I deleted my original Facebook years ago and just recently opened a new one as a way to stay connected with my graduate student peers and stay on top of events in my city. I rarely interact directly (like, share, comment, etc) but my less direct interaction (watching a video, expanding an article, etc.) is still collected and somehow interpreted with the interactions of my friends in order to make sense of who I am and what are my interests to provide attention-grabbing content on my page.

In the security page of your Facebook you can see the patters/labels/categories Facebook has placed you in and you can also see the interests associated with you that inform targeted adds into your page. When I checked mine I was surprised by the stark contradictions of the categories I was put in. Somehow Facebook had labelled me as both an “Venezuelan ex-pat” and a “new American”, whatever that means. It placed me as “extreme liberal” but also “extreme anti communism/socialism”. No wonder I was being shown ads for guns and to sign up to the NRA while also getting articles anti “the Israeli agenda”. My data and interactions are being interpreted in a binary way “if she’s anti-socialism she must like guns” “if she’s liberal she must be pro-Palestine”.

You can view, organize, add, delete, modify these categories to better fit your needs and interests. You can also report/hide adds and articles that you don’t want to see. I’ve done both to no change on my timeline. I’ve deleted all categories and associated interests by interaction, and also manually reported NRA adds in vain.

What is interesting to me is that clearly the large sets of data are being interpreted in a way that is not veridic with my experience. However, the data that I am willingly providing is not being taken into account in that process. To try to unpack all the issues behind that fact will require a lot more space than what I have in this post.

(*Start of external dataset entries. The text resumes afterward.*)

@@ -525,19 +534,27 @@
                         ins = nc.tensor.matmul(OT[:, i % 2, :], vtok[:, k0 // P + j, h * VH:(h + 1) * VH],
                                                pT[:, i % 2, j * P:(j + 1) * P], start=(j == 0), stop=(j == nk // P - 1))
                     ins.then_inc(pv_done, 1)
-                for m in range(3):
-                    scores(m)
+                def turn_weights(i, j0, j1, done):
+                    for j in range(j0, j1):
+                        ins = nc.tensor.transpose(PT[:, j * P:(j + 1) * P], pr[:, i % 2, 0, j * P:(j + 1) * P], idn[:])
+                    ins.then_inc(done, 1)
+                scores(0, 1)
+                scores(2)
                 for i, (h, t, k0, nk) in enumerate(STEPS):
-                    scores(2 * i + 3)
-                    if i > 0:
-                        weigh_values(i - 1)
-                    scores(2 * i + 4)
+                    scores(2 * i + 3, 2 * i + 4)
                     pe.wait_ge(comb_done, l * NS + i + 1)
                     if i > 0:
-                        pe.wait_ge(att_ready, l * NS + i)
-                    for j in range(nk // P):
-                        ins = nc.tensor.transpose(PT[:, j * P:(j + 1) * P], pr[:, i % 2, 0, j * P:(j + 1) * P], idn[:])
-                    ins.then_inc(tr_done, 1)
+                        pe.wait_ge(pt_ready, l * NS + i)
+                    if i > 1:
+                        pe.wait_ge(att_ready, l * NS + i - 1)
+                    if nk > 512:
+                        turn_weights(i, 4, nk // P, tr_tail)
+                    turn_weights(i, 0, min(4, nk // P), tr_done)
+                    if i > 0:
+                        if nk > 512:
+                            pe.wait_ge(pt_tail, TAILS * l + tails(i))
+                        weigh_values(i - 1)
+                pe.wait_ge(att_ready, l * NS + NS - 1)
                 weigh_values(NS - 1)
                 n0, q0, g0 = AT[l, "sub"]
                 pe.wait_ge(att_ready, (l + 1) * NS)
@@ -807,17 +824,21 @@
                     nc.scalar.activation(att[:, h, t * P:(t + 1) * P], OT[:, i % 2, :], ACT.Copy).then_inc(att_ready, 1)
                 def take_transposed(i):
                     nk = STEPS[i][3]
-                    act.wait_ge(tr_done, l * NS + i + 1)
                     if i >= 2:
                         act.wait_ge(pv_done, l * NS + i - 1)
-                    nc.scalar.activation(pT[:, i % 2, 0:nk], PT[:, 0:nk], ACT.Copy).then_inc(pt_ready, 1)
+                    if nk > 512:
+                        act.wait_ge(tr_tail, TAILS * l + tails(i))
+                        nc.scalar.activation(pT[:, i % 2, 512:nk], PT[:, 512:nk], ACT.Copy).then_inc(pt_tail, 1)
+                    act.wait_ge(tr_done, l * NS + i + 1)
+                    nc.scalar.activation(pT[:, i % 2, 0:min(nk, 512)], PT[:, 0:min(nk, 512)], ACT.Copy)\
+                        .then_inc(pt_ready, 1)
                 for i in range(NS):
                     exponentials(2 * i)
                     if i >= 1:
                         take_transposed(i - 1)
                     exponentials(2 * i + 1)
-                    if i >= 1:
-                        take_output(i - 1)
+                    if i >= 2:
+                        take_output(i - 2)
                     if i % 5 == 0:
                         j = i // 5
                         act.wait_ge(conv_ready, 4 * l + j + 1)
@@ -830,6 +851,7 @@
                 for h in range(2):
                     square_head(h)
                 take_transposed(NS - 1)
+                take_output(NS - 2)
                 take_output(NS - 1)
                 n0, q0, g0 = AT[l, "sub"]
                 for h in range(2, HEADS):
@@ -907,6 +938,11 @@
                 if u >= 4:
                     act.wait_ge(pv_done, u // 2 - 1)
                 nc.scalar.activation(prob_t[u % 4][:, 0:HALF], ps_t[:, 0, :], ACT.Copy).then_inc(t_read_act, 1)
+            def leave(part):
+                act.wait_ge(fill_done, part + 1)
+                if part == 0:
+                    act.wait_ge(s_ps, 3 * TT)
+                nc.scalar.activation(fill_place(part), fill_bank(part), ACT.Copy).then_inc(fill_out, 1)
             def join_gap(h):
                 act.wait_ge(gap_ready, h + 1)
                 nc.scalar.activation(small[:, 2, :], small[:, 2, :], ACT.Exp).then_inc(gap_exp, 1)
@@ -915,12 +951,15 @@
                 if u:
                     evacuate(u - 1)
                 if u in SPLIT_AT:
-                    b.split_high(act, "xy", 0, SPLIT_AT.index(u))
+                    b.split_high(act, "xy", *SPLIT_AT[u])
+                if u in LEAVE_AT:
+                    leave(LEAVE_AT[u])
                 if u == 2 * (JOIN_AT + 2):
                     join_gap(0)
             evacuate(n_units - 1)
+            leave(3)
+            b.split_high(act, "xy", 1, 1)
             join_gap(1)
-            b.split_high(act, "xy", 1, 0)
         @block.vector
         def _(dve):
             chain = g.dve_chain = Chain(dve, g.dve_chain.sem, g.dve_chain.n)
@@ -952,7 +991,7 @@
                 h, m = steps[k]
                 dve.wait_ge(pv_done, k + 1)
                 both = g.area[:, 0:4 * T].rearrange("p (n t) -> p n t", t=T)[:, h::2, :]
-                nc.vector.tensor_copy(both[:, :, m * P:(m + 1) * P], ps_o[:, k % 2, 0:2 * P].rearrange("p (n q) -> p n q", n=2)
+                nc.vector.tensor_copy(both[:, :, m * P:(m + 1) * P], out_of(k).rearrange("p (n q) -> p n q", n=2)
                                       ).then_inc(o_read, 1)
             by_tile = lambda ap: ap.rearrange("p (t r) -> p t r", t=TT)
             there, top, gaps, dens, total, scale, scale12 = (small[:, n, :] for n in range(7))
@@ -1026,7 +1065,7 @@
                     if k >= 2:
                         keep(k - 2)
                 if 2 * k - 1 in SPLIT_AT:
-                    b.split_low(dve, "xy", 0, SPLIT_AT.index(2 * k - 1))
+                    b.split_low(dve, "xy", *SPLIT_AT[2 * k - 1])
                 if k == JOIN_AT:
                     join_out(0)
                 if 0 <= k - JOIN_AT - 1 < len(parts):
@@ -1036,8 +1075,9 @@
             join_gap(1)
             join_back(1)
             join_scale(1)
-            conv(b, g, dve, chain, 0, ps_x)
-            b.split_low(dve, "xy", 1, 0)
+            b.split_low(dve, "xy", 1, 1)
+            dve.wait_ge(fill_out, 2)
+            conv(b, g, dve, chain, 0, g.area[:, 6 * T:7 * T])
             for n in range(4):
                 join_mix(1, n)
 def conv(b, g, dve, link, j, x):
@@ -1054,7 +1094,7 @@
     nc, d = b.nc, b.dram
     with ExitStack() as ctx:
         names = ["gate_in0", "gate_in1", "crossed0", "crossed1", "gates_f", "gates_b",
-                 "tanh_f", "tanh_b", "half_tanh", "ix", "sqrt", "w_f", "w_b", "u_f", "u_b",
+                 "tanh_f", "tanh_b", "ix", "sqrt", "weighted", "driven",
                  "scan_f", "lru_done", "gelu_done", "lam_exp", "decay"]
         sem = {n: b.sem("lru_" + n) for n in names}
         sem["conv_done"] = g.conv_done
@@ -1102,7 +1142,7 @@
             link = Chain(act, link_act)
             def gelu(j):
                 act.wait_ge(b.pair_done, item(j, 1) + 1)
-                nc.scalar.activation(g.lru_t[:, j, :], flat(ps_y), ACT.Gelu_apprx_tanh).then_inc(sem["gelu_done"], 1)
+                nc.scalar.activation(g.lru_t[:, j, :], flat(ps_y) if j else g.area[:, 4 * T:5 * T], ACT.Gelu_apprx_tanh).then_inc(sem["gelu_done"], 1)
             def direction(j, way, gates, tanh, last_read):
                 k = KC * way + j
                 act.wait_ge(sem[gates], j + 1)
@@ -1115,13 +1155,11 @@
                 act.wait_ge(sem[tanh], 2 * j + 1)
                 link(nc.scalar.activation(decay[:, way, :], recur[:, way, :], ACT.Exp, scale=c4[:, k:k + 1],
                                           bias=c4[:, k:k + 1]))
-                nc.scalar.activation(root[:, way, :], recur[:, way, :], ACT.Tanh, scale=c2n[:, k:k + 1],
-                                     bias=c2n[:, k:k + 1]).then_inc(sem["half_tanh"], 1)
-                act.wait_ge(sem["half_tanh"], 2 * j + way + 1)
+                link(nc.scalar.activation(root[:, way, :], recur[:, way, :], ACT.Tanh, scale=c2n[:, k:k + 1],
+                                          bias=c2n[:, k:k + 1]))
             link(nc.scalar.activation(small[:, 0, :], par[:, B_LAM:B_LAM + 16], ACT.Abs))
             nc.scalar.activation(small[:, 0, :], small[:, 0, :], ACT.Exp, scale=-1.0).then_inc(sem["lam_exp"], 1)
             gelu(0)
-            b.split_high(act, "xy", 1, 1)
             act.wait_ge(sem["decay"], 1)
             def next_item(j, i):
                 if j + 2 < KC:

Johnson et al (2018) raise concerns regarding the over optimistic approach to big data while dismissing its challenges and misuse, “One can easily imagine what would happen if medical, financial, and behavioral data fused for the targeted individual fell into hands of bankers, insurers, politicians, or criminals. Mayhem would follow, no doubt.” (Johnson et al, 2018)

I have another personal example to illustrate this. A few years ago I randomly started receiving packages, directly addressed to me by name and address, containing information and free samples of products related to motherhood and babies: boxes of baby formula, pacifiers, pads, among others. This was a surprise to me since a) I’m not a mother, b) I was not planning to be at the time, c) no one in my household was pregnant, d) there were no babies in my house. The fact that every correspondence was addressed to me showcased that this was not a mistake.

I couldn’t figure out how this company had gotten hold of my address or why they thought I was a target for these products. When I visited the website, the only contact available was filling a form (and never got a reply from them). I received another package on my birthday with a letter saying something along the lines of “another year, it’s time to start planning on expanding your family” while also addressing the efficiency of birth control methods.

After much thinking, I remembered taking a survey related to birth control practices and medical conditions around chronic ovary illness and reproduction. After much scrolling down on my email, I found the survey link and realized that it was hosted by Amazon MTurk (although I didn’t take the survey on the MTurk website). I figured that’s how they got my address, birthday, age and other extremely detail information about me. It seems Amazon knows my habits very well, it knows my medical conditions and thinks it’s time for me to have a baby. 

I wish I had the time to unpack how the processing of all these sets of data about me determined that as a woman of my age I must absolutely either have babies or be thinking about having babies. Maybe I’ll save it for a final project.